Бренная жизнь наша. Пока все хорошо, много ли мы знаем друг о друге, даже живя под одной крышей,– на работе, дома. Братья Андриенко друг друга знают теперь до мелочей не столько потому, что одна кровь, сколько потому, что смерть Прокла была уже второй.

Всего их пятеро, братьев. Три зубных врача и два зубных техника. Клан. Еще была сестра – Нина, добрая, отзывчивая. Она и умерла первой. Старший брат Савелий, любивший Прокуню, написал ему тогда письмо. Цитирую. Разъяснения в скобках – мои.

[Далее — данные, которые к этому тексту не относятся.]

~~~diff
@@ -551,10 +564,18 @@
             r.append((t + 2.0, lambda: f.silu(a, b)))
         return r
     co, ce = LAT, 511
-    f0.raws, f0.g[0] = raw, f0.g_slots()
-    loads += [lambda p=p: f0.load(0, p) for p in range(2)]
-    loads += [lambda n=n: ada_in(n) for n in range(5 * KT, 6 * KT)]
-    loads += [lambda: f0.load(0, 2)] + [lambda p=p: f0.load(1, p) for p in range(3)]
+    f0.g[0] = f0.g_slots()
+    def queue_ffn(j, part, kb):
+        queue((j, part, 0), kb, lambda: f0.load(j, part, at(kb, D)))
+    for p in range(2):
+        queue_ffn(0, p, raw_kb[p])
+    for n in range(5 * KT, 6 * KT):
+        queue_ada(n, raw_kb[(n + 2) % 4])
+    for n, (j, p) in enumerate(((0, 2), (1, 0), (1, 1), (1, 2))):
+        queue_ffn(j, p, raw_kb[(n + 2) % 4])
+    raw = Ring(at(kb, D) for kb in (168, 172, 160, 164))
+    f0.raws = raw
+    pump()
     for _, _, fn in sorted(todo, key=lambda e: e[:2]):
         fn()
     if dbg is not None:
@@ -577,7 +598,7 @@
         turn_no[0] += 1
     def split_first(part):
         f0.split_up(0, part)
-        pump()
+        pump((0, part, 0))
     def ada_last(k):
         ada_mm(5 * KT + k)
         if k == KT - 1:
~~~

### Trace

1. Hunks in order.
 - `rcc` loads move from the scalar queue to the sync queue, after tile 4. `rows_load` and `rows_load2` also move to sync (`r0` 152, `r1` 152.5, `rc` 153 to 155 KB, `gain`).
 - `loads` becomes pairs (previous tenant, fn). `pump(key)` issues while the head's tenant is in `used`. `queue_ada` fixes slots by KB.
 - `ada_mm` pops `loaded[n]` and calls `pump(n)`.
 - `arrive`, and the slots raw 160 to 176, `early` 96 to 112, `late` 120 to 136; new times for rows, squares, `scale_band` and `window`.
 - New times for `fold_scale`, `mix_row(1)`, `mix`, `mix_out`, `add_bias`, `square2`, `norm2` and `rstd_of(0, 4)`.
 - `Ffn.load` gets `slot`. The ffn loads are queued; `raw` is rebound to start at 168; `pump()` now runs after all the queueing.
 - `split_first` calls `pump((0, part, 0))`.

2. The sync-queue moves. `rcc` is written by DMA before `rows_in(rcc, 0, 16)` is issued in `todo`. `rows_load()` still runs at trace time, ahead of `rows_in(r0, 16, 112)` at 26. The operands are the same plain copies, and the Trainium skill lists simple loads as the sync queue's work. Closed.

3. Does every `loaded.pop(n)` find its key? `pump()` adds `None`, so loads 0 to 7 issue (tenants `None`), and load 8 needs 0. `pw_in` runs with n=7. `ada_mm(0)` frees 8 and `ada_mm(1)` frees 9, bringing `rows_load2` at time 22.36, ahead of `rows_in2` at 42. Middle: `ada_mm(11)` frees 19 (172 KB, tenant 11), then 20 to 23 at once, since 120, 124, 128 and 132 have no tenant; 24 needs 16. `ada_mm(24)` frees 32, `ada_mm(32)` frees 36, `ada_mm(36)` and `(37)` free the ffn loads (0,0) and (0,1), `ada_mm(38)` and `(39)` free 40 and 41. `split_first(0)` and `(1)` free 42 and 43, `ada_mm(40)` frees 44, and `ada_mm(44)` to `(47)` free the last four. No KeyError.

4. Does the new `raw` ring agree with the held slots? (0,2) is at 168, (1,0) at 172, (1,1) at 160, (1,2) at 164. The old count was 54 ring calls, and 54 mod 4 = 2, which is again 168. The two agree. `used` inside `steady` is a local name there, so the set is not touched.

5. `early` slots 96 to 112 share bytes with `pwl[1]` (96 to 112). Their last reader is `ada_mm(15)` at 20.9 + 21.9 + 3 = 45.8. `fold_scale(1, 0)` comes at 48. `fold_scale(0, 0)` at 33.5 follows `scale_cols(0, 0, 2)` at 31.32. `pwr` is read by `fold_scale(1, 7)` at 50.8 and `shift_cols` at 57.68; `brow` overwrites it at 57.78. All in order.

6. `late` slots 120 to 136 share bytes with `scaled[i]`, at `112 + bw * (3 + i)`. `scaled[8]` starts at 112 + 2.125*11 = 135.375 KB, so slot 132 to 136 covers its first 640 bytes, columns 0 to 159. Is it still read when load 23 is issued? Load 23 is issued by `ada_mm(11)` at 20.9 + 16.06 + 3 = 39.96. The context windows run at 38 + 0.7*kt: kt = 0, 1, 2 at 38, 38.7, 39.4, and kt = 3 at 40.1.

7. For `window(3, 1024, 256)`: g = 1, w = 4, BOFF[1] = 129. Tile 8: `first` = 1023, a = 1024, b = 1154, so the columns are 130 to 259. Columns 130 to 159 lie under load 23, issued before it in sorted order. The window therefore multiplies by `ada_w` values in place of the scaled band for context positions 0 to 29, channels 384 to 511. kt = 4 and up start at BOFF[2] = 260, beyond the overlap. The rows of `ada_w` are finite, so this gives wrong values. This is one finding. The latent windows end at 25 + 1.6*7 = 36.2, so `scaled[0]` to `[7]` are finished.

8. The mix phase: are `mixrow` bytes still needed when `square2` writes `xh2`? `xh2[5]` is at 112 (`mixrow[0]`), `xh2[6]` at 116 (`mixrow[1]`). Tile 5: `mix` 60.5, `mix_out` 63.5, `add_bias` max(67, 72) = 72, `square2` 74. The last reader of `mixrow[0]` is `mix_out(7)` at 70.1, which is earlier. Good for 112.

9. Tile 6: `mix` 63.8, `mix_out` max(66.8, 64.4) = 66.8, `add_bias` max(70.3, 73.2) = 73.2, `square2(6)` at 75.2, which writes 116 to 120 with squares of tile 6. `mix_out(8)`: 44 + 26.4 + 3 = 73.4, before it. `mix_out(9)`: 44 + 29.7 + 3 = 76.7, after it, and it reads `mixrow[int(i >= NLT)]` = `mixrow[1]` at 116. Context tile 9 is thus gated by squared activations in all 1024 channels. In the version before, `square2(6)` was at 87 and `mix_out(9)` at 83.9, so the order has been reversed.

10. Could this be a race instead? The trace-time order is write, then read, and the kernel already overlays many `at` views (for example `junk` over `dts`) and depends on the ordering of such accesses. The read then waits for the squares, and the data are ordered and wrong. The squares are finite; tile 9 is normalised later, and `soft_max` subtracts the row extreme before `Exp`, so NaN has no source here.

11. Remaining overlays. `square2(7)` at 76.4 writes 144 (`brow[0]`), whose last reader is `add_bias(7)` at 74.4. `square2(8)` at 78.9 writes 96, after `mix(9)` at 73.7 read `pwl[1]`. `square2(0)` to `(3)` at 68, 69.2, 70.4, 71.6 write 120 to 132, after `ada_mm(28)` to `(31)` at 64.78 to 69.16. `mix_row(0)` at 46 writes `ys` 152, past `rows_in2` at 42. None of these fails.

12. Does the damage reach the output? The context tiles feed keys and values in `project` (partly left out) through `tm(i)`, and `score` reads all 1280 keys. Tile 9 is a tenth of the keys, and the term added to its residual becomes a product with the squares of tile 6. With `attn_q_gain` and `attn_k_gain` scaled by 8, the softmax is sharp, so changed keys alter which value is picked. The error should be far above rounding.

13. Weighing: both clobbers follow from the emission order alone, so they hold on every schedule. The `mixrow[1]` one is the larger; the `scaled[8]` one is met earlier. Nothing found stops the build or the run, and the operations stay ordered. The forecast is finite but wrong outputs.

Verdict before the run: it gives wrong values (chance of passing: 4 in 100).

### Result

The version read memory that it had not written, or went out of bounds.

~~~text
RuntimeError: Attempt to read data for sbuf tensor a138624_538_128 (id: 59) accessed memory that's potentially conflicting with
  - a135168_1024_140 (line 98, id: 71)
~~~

«Душа страдает, сердце плачет по усопшей нашей звезде Нинуле! Кирилл (муж умершей) сказал мне, чтобы я организовал яму. Я нашел копачей, заказал обед. Взяли венки, замечу, все пять венков покупал я, Сергей (брат) ни одного. После похорон я с моей Людой поехал забрать свои деньги, которые оставлял покойной Нине. Только приехали, я сказал, что в шифоньере под газетой лежат мои 500 рублей. Кирилл открывает шифоньер, а там пусто. Моя Люда и говорит: а где Нинины платья, шерстяные кофты, рубашки, отрезы на платья, ситец? Он говорит: не знаю. Потом говорит: ну, что-нибудь возьмите на память. Люда ответила: ладно, ничего мне не надо, дай только чернобурку. Он отвечает: а ее нет. Тогда я нашел отрез в диване и говорю: это мой. А Кирилл говорит: нет мой, на костюм. Я говорю, там не мужской рисунок, это я Нине покупал. Я отрез забрал, а ему стало стыдно. Я еще взял пальто Нины, оно подошло на Люду, и туфли, они тоже подошли, предложил Кириллу рассчитаться со мной за моги\у, за обед. Он закричал: «Вы хотите меня ограбить!» Тогда мы с Людой забрали Нинины серьги... А остатки водки после поминок я взял себе, я же за нее платил, да еще две бутылки отдал копачам... Целую тебя – Савелий».